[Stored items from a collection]
#####
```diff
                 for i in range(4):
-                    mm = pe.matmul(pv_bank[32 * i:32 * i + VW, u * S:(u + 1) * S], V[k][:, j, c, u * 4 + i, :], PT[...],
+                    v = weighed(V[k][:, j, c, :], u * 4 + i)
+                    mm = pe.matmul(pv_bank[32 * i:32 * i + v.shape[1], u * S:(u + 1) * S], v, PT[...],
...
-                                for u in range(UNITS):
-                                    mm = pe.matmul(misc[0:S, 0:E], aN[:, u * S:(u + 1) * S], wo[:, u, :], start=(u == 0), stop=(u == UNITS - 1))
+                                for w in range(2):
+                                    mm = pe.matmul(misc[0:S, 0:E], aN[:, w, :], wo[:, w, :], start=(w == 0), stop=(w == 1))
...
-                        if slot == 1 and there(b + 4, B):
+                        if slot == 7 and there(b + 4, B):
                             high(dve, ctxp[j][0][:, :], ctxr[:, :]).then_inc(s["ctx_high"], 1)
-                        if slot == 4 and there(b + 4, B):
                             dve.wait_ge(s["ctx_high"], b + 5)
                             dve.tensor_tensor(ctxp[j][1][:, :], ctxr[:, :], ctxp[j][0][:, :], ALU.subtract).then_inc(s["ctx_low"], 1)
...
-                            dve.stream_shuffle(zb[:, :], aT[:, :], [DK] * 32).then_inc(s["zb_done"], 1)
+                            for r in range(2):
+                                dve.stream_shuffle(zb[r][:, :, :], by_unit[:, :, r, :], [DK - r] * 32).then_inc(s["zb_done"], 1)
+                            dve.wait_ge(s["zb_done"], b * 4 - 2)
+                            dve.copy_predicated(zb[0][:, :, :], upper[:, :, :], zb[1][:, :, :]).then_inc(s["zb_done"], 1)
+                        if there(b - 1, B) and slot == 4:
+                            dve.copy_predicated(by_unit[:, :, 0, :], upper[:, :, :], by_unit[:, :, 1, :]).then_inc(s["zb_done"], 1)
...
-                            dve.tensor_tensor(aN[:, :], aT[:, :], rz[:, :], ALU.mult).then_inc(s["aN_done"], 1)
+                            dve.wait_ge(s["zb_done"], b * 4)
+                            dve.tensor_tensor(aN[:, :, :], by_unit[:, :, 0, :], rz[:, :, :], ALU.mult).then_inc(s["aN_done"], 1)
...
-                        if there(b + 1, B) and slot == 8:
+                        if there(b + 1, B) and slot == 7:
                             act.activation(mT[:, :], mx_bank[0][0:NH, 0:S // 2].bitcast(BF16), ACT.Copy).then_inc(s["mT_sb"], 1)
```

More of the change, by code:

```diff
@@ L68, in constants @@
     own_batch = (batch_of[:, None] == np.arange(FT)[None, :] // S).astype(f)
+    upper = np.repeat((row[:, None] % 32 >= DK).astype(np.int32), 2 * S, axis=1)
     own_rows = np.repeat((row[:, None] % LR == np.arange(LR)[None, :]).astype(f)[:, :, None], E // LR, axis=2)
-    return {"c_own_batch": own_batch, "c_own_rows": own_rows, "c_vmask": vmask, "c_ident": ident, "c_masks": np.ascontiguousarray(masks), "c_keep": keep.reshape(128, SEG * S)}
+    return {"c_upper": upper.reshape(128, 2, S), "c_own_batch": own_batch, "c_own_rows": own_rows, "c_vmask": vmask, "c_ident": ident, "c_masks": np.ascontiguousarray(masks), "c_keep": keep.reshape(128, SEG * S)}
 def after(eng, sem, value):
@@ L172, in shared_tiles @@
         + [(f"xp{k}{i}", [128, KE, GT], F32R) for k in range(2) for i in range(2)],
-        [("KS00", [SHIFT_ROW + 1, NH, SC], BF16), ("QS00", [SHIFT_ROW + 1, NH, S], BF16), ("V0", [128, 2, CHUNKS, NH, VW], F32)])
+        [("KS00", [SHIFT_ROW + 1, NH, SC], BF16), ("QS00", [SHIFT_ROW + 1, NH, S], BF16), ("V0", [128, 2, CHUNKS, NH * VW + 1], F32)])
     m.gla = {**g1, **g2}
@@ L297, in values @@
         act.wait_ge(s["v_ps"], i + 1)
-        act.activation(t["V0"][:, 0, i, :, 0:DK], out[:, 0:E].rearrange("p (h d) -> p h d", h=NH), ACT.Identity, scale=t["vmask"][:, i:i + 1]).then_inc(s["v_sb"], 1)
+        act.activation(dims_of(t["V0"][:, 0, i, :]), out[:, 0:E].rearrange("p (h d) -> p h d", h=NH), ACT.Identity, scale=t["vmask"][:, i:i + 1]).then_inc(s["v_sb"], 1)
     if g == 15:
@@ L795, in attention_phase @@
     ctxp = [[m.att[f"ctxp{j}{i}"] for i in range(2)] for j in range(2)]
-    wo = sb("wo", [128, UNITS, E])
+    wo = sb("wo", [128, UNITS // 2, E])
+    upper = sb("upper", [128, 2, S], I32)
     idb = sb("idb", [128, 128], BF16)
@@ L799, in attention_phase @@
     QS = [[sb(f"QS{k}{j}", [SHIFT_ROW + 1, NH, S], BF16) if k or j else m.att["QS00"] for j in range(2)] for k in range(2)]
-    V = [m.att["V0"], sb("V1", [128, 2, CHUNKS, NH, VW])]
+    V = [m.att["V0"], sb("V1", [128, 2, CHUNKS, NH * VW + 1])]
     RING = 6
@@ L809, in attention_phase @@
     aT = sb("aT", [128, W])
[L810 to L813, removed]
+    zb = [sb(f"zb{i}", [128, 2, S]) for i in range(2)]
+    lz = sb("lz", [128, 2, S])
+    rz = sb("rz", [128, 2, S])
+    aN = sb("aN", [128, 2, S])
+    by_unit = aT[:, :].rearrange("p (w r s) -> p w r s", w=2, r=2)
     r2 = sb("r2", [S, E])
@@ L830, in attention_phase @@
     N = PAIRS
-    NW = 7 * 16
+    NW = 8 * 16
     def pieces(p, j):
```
#####
| Brief |
Taking the records above as input, show every line in which the word "scale" is present.

| Task response |
-        act.activation(t["V0"][:, 0, i, :, 0:DK], out[:, 0:E].rearrange("p (h d) -> p h d", h=NH), ACT.Identity, scale=t["vmask"][:, i:i + 1]).then_inc(s["v_sb"], 1)
+        act.activation(dims_of(t["V0"][:, 0, i, :]), out[:, 0:E].rearrange("p (h d) -> p h d", h=NH), ACT.Identity, scale=t["vmask"][:, i:i + 1]).then_inc(s["v_sb"], 1)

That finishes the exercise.